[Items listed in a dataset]
☆ ☆ ☆ ☆

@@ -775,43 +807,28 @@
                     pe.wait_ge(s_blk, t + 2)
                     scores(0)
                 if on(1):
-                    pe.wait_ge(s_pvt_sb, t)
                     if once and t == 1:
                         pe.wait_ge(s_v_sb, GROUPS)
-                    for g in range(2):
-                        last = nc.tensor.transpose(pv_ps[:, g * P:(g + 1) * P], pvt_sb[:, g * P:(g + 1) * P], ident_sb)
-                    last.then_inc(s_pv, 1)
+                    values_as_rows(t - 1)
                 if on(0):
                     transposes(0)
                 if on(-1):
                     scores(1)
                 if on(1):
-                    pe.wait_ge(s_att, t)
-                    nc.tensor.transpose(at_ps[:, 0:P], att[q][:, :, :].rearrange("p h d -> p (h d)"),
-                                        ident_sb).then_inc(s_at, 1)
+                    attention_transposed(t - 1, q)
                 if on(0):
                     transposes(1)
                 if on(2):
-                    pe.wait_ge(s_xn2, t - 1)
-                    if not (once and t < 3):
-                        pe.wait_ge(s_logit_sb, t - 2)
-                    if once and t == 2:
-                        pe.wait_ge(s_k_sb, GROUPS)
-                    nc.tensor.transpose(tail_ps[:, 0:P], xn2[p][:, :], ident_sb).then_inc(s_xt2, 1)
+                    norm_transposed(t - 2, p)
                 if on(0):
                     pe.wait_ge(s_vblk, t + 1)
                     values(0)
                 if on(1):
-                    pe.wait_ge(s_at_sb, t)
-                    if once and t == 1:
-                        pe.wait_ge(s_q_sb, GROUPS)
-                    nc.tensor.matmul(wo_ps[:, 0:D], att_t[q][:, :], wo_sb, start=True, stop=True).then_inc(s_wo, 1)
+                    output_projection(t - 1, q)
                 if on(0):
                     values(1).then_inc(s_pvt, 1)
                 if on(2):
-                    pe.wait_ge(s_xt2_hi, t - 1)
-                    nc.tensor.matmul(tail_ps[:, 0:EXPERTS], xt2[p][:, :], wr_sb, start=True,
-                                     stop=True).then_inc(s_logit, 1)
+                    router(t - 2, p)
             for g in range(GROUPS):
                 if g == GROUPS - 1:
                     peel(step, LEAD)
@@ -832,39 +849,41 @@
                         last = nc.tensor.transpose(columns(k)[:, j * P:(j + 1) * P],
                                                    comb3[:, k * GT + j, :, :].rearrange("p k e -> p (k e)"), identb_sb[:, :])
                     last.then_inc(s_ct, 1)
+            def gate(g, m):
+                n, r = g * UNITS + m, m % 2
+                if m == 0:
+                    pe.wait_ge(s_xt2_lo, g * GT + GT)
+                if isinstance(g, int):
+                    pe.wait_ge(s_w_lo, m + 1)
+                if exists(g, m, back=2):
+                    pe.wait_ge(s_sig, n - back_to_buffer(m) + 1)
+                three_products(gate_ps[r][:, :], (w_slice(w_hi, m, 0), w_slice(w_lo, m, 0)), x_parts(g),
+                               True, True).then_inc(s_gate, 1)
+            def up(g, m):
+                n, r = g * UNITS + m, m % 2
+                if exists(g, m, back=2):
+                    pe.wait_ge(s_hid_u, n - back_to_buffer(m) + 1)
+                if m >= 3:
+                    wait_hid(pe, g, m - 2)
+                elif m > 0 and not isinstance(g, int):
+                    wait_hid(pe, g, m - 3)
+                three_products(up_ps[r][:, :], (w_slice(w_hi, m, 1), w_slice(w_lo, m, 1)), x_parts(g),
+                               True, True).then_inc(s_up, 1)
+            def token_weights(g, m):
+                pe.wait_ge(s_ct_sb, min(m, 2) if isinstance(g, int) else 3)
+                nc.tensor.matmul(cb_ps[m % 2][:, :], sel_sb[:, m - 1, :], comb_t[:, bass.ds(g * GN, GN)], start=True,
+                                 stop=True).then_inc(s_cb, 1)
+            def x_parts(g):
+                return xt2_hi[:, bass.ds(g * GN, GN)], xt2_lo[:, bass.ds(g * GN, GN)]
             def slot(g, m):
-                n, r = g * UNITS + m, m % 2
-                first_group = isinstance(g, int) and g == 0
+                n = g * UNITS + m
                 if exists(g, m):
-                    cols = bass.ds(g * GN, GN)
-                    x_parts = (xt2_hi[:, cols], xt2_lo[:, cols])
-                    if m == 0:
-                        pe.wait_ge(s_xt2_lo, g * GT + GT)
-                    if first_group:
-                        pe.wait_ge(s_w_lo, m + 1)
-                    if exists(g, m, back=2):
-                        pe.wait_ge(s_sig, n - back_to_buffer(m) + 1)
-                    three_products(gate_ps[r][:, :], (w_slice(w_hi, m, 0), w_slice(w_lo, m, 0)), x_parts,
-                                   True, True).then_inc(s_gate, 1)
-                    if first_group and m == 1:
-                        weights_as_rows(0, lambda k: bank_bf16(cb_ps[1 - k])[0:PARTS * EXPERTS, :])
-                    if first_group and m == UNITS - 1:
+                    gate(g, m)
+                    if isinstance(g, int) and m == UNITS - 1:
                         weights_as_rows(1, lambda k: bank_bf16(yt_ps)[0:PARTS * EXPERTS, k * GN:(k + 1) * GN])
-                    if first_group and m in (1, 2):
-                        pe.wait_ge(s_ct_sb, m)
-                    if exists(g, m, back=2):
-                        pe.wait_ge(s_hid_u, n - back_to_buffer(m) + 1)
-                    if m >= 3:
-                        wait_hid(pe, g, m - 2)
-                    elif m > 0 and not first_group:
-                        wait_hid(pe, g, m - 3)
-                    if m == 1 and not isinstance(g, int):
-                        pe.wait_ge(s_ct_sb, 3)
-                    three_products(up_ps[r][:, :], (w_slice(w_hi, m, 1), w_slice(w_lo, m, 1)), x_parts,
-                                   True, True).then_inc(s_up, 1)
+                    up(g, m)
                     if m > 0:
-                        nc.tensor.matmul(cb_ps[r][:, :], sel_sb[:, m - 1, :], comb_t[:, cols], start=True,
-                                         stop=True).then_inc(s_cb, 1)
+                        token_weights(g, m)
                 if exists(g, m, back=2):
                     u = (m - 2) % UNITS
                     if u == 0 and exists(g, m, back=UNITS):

☆ ☆ ☆ ☆

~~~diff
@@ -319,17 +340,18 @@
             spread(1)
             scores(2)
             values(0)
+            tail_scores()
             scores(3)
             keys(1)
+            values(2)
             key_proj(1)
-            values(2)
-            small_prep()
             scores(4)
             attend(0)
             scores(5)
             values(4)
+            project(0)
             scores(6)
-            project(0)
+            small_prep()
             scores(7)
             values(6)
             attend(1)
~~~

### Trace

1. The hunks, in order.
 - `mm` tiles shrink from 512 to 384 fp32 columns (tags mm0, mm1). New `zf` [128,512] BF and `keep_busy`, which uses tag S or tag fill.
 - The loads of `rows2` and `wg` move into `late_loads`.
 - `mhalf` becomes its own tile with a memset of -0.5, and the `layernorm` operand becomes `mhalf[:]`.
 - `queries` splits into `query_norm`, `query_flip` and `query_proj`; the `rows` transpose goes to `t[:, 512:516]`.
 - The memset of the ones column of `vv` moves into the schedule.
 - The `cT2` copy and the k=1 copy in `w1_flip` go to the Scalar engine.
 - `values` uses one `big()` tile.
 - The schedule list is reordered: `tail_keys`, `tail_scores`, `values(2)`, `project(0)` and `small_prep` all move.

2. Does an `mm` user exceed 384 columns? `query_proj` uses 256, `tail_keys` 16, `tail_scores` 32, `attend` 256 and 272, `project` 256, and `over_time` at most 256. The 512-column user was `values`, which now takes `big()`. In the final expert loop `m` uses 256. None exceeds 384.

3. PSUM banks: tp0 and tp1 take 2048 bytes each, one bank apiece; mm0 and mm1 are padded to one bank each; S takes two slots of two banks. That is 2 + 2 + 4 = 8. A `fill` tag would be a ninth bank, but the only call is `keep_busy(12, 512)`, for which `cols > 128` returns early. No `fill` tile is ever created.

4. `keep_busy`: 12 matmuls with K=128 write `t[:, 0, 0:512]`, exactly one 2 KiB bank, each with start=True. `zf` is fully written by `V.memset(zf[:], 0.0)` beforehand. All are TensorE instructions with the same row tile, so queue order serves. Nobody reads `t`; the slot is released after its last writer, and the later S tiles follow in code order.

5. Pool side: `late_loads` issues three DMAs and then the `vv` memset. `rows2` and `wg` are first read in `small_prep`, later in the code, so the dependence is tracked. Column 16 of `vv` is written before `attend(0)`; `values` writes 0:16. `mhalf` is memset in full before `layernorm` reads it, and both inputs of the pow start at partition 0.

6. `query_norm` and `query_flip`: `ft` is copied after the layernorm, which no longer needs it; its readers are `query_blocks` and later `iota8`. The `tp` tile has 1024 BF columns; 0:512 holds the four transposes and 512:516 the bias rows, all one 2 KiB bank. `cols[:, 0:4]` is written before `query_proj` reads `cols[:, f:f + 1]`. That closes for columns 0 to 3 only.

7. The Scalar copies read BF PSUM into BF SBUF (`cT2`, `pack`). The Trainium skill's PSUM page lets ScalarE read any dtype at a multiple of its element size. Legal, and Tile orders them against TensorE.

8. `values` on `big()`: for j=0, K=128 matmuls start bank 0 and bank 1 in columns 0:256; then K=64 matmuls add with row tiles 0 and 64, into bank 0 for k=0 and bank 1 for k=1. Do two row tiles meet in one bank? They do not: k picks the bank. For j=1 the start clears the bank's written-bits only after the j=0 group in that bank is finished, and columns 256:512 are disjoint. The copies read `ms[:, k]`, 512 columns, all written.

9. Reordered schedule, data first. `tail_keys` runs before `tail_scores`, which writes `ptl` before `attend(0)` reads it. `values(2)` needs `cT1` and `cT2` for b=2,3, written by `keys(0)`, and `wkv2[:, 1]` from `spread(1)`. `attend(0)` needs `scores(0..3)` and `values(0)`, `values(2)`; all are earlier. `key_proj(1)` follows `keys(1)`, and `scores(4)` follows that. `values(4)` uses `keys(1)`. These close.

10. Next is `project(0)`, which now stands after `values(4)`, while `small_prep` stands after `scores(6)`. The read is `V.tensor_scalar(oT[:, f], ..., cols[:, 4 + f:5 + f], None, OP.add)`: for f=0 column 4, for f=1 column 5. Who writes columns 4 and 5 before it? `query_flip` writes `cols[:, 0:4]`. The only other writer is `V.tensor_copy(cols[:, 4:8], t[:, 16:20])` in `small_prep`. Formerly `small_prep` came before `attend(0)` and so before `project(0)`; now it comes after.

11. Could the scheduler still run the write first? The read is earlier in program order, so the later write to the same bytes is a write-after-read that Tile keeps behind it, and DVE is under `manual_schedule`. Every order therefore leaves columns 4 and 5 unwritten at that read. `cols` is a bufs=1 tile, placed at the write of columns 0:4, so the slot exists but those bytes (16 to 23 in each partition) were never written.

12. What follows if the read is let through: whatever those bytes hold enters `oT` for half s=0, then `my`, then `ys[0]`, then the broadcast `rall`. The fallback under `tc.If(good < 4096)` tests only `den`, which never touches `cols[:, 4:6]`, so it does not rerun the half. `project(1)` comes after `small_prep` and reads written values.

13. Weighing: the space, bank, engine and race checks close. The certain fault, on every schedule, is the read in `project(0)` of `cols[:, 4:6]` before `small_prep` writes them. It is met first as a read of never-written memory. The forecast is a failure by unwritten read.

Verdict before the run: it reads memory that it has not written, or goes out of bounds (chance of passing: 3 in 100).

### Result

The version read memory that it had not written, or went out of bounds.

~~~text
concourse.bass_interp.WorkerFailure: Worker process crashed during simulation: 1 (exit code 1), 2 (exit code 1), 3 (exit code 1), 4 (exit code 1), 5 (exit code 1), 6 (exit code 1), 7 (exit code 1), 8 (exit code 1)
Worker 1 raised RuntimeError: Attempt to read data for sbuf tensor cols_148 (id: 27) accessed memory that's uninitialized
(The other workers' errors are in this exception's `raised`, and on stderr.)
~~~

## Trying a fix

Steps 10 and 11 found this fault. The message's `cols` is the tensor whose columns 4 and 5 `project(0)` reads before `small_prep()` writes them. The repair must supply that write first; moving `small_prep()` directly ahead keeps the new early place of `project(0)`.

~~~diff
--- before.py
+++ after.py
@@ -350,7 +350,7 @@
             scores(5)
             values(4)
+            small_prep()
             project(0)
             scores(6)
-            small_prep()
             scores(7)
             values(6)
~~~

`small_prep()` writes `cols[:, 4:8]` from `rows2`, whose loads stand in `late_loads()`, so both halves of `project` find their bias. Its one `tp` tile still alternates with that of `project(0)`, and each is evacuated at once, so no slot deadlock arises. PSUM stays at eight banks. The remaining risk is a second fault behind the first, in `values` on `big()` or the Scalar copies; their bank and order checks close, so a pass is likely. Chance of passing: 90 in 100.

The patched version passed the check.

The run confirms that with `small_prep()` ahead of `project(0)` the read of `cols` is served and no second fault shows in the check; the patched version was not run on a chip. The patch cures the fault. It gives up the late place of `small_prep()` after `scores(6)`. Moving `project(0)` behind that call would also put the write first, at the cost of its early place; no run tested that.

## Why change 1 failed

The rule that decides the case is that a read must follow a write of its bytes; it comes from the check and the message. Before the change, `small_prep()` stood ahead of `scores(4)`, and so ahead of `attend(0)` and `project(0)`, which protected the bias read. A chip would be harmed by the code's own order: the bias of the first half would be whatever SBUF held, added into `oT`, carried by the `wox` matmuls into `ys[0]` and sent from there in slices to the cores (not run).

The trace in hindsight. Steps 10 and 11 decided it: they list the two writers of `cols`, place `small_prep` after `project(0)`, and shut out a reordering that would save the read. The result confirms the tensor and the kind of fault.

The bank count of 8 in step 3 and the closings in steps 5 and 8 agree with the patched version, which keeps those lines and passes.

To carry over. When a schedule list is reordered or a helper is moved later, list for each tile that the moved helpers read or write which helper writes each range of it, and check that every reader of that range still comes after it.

☆ ☆ ☆ ☆

Task prompt => I'd like the lines above from the one with "Verdict before the" up to and including the one with "(The other workers'" copied exactly, with no other lines.

Final answer =>
Verdict before the run: it reads memory that it has not written, or goes out of bounds (chance of passing: 3 in 100).

### Result

The version read memory that it had not written, or went out of bounds.

~~~text
concourse.bass_interp.WorkerFailure: Worker process crashed during simulation: 1 (exit code 1), 2 (exit code 1), 3 (exit code 1), 4 (exit code 1), 5 (exit code 1), 6 (exit code 1), 7 (exit code 1), 8 (exit code 1)
Worker 1 raised RuntimeError: Attempt to read data for sbuf tensor cols_148 (id: 27) accessed memory that's uninitialized
(The other workers' errors are in this exception's `raised`, and on stderr.)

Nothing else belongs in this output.